Dataset records

══════

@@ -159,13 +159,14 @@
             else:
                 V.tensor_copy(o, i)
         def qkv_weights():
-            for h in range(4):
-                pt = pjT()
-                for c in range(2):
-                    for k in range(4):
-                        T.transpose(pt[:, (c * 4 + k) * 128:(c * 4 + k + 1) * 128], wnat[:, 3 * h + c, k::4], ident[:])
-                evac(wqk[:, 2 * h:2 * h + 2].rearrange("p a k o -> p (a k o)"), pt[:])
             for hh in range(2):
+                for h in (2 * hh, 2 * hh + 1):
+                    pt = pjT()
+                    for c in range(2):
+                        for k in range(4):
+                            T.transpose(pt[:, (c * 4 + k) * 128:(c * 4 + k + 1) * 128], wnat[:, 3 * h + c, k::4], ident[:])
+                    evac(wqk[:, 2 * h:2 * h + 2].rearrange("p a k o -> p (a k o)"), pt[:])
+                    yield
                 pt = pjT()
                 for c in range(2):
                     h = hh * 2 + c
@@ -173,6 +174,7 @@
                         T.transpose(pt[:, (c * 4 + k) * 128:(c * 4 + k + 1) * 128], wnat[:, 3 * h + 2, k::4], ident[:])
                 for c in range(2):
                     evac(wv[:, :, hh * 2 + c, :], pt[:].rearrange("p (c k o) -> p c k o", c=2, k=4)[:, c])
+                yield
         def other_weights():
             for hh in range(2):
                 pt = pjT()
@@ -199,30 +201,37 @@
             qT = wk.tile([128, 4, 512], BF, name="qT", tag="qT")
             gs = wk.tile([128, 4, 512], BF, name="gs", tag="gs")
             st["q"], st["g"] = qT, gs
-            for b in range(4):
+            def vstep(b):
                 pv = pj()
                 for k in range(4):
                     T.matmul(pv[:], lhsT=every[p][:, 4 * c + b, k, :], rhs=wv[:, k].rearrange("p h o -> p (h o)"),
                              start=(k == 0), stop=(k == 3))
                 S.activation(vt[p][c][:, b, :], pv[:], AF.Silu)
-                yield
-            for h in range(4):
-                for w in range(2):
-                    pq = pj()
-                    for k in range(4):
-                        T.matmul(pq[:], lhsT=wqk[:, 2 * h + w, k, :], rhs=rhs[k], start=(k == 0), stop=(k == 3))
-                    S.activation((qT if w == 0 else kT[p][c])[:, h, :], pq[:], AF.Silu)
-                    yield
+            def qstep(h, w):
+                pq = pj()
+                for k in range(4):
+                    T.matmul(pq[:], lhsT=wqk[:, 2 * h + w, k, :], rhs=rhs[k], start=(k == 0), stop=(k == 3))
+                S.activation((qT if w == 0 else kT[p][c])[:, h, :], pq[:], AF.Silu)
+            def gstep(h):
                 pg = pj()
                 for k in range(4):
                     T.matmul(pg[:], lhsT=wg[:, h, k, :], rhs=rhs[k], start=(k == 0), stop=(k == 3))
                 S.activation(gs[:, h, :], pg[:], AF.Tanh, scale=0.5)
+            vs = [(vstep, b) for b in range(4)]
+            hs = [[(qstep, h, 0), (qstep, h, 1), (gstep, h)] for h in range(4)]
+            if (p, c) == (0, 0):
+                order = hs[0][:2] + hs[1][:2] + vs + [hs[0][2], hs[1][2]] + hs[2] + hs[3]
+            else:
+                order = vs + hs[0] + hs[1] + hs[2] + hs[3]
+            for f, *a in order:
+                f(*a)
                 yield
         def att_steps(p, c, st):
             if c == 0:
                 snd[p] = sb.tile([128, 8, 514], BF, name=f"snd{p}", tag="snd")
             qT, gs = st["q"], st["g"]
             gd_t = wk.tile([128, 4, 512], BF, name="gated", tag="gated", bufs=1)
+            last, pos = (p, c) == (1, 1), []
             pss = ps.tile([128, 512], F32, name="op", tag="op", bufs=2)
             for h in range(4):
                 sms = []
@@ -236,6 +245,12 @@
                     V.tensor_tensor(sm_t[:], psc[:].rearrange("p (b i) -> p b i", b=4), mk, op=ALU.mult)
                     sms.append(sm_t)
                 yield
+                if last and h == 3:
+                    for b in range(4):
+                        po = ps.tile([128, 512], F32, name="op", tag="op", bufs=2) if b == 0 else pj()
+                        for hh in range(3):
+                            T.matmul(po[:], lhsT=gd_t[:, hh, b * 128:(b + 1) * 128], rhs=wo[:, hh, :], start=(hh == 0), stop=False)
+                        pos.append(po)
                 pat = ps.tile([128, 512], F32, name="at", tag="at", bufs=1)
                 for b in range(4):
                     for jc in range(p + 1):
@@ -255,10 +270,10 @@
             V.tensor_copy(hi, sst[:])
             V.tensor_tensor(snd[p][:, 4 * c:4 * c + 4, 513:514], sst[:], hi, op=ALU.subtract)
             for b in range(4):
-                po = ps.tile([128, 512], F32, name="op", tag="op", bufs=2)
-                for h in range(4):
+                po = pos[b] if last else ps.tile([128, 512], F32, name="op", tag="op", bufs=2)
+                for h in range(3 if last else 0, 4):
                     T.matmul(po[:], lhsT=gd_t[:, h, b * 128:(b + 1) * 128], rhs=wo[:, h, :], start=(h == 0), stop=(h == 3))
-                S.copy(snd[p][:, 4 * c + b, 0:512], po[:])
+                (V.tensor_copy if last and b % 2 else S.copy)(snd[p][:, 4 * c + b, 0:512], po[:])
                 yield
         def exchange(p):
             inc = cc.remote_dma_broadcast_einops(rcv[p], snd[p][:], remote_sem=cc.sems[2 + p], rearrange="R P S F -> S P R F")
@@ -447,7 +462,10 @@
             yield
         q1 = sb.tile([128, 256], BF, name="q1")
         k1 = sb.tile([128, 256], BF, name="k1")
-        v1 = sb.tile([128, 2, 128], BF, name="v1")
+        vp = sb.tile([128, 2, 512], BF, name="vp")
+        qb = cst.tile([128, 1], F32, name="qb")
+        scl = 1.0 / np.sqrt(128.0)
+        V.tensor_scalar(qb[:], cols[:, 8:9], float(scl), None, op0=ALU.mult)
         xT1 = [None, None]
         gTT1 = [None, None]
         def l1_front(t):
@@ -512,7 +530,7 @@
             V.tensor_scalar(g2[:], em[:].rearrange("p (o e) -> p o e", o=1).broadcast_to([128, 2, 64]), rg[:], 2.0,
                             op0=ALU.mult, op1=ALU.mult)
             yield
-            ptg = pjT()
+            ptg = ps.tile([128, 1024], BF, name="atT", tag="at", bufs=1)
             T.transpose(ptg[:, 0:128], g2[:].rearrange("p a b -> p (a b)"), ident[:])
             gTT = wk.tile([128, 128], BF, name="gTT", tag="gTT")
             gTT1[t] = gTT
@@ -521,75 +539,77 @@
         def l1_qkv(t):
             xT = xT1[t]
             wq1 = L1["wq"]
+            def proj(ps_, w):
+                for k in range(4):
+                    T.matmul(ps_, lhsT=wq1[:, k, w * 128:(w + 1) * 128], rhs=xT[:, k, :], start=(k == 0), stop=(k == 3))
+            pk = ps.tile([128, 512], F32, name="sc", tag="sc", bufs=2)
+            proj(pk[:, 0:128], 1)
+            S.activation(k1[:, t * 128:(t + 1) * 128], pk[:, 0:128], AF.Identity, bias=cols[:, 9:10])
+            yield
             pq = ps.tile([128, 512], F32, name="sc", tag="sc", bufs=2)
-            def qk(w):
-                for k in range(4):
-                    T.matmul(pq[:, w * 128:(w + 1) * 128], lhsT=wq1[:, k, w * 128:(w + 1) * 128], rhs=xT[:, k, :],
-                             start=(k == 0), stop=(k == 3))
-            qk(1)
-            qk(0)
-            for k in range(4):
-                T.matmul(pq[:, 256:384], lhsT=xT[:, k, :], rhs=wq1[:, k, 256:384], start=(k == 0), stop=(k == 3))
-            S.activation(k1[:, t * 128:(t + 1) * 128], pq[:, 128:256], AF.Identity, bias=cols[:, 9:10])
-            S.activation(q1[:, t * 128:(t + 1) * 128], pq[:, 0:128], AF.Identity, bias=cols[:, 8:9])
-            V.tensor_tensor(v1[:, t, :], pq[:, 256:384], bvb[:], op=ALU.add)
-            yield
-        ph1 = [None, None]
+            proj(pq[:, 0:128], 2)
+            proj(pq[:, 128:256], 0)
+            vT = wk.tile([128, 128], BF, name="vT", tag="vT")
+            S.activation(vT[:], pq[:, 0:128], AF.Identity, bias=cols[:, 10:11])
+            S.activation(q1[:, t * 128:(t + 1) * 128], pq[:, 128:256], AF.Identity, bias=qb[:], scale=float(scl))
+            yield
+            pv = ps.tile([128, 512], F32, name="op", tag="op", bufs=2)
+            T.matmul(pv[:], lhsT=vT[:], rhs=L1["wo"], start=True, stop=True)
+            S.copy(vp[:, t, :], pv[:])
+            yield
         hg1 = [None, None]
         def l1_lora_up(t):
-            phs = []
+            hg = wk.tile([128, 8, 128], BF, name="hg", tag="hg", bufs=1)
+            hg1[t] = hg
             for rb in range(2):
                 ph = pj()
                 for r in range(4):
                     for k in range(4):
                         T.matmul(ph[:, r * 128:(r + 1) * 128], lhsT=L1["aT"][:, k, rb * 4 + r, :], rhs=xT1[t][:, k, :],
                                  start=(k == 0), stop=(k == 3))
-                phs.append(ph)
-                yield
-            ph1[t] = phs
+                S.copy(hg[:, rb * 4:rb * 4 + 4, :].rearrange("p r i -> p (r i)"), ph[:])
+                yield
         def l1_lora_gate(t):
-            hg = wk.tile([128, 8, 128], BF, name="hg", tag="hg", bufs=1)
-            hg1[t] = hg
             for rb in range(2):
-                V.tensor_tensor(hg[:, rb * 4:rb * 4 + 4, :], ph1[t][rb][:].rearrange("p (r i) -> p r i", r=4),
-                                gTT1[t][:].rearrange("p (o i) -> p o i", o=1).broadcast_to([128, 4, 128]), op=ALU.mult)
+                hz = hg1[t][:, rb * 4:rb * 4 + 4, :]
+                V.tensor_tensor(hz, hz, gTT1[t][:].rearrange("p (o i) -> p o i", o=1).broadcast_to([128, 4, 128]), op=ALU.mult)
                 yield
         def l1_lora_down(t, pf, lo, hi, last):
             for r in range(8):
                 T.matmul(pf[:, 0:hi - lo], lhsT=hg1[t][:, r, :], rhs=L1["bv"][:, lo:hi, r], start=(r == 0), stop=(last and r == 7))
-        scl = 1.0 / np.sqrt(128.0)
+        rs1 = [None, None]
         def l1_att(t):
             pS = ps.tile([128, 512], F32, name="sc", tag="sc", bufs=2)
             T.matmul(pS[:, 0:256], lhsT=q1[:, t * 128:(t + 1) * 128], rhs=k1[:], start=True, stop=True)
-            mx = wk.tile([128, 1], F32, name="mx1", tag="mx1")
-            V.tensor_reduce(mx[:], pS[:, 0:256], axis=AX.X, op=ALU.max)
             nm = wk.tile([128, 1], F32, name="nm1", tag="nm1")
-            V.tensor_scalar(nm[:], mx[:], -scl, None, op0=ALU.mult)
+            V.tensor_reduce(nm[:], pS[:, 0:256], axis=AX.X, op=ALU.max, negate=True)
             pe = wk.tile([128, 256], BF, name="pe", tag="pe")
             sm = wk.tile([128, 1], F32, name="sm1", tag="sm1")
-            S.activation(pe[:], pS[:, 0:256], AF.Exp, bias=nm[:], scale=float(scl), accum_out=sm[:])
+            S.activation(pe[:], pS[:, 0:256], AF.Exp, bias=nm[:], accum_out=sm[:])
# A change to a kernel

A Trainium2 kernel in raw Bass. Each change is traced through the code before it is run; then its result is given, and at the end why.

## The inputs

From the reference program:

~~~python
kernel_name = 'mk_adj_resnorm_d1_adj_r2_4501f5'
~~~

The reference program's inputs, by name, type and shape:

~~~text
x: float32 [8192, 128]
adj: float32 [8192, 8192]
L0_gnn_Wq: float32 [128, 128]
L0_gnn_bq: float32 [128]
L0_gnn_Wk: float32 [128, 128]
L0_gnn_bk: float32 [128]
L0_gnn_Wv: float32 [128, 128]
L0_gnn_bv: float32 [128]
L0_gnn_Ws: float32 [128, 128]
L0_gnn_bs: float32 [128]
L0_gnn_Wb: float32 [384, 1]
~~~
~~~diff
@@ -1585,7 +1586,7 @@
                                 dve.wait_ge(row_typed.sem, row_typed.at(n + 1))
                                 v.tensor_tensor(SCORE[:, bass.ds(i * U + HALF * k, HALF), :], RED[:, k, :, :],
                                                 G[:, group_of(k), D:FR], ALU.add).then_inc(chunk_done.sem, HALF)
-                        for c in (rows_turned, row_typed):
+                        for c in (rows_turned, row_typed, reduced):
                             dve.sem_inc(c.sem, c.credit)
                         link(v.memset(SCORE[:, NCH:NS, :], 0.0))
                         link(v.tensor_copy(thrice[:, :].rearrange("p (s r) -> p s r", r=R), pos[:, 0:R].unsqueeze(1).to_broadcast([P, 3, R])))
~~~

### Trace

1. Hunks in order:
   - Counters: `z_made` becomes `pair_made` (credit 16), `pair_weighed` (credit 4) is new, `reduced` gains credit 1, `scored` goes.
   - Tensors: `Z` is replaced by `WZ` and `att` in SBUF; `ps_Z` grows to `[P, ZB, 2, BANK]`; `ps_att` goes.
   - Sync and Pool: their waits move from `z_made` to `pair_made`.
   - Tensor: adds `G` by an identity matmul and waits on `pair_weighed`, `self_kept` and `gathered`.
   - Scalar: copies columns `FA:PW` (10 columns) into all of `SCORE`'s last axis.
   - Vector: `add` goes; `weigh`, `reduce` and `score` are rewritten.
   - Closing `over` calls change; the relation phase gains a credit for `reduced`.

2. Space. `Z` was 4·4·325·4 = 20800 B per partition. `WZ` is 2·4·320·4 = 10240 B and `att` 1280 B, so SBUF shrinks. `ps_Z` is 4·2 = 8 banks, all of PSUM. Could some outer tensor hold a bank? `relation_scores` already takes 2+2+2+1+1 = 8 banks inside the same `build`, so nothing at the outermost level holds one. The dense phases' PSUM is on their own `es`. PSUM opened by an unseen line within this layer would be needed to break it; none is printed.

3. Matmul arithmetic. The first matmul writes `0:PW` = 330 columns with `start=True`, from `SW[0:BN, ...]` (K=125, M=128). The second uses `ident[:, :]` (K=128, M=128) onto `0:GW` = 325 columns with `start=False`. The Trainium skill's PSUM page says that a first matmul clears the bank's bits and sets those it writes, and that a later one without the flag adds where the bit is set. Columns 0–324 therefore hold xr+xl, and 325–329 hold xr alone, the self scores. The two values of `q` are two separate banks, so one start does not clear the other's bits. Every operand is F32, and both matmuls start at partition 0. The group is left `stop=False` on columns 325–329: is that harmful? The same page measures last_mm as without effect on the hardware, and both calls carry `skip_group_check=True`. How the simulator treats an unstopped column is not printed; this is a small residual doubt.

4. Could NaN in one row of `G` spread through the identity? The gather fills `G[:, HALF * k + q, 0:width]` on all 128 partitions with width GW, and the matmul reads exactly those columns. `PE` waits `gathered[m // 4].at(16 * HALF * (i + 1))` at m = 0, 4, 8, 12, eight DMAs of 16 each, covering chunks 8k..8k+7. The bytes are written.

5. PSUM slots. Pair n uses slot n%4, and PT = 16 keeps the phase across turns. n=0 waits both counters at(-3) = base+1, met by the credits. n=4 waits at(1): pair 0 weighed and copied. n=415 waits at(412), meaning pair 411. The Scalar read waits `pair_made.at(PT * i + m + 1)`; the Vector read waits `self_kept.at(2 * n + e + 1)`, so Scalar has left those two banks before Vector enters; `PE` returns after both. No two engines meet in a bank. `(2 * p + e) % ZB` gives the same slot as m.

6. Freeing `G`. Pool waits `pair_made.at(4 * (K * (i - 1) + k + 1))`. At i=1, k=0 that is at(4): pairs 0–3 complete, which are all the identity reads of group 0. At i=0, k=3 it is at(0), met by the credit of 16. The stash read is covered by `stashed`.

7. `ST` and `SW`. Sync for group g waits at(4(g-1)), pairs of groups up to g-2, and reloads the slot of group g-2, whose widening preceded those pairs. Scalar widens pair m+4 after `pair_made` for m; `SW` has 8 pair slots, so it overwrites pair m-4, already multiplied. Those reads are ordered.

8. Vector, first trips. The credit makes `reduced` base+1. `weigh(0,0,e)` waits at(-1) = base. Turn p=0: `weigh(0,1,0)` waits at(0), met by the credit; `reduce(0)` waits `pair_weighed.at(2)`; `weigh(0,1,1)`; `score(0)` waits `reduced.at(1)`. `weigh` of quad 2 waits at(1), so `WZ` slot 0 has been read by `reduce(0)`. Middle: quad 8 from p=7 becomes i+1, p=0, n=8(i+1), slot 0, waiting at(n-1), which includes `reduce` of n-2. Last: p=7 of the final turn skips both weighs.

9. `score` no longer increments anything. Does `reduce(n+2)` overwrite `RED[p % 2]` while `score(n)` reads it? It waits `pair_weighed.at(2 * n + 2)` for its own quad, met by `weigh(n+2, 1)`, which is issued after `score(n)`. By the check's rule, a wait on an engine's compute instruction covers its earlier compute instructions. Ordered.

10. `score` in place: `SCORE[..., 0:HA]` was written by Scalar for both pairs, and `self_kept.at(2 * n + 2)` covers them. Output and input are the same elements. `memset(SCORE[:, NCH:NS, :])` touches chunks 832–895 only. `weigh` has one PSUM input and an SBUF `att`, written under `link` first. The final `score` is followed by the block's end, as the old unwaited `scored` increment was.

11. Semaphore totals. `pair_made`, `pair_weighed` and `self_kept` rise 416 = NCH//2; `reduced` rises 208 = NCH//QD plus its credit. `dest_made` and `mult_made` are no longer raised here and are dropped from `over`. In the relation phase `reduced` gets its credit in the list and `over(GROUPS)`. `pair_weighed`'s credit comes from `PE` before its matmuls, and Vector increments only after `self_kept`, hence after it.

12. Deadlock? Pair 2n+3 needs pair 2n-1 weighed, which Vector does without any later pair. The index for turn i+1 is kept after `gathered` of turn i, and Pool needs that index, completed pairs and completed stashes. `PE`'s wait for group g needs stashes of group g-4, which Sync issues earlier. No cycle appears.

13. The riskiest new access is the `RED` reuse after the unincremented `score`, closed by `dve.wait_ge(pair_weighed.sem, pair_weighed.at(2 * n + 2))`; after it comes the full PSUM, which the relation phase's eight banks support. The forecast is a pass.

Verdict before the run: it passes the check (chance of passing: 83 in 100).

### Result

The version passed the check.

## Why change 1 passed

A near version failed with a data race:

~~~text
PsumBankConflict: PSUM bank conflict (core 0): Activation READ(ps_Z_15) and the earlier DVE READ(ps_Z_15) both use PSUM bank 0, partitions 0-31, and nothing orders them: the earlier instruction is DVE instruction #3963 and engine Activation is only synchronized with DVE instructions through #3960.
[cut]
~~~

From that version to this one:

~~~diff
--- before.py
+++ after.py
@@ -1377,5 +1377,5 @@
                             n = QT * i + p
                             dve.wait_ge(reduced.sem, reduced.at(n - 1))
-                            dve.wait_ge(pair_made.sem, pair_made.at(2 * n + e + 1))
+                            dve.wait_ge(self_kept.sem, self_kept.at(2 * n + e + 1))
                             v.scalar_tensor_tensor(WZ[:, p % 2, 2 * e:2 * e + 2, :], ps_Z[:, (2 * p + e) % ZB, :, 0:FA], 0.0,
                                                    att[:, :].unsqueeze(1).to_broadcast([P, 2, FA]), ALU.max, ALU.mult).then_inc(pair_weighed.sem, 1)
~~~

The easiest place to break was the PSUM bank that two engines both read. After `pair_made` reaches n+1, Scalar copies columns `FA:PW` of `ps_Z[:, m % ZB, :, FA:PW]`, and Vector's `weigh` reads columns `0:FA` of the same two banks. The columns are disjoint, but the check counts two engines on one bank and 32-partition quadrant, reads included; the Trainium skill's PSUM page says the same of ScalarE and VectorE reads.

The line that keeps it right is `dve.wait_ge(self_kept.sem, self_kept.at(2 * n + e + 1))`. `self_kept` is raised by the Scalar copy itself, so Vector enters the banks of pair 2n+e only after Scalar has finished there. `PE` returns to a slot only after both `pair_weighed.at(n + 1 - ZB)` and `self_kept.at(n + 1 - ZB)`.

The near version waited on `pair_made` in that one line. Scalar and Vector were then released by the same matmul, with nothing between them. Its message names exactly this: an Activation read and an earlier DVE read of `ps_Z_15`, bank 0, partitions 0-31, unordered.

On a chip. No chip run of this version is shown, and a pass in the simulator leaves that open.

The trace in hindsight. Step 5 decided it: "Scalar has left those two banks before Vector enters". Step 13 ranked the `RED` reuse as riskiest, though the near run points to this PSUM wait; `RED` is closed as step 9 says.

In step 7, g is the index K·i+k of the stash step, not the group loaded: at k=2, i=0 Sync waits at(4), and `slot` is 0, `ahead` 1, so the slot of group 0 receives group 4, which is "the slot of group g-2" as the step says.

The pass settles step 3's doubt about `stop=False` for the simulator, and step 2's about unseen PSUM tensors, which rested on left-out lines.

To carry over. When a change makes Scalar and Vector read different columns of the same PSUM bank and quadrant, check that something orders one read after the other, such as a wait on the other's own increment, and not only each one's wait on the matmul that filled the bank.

══════

→ **Work to be completed**
Could you state the number of lines above in which the word "gains" appears? Give that number by itself.

→ **Output for this task**
2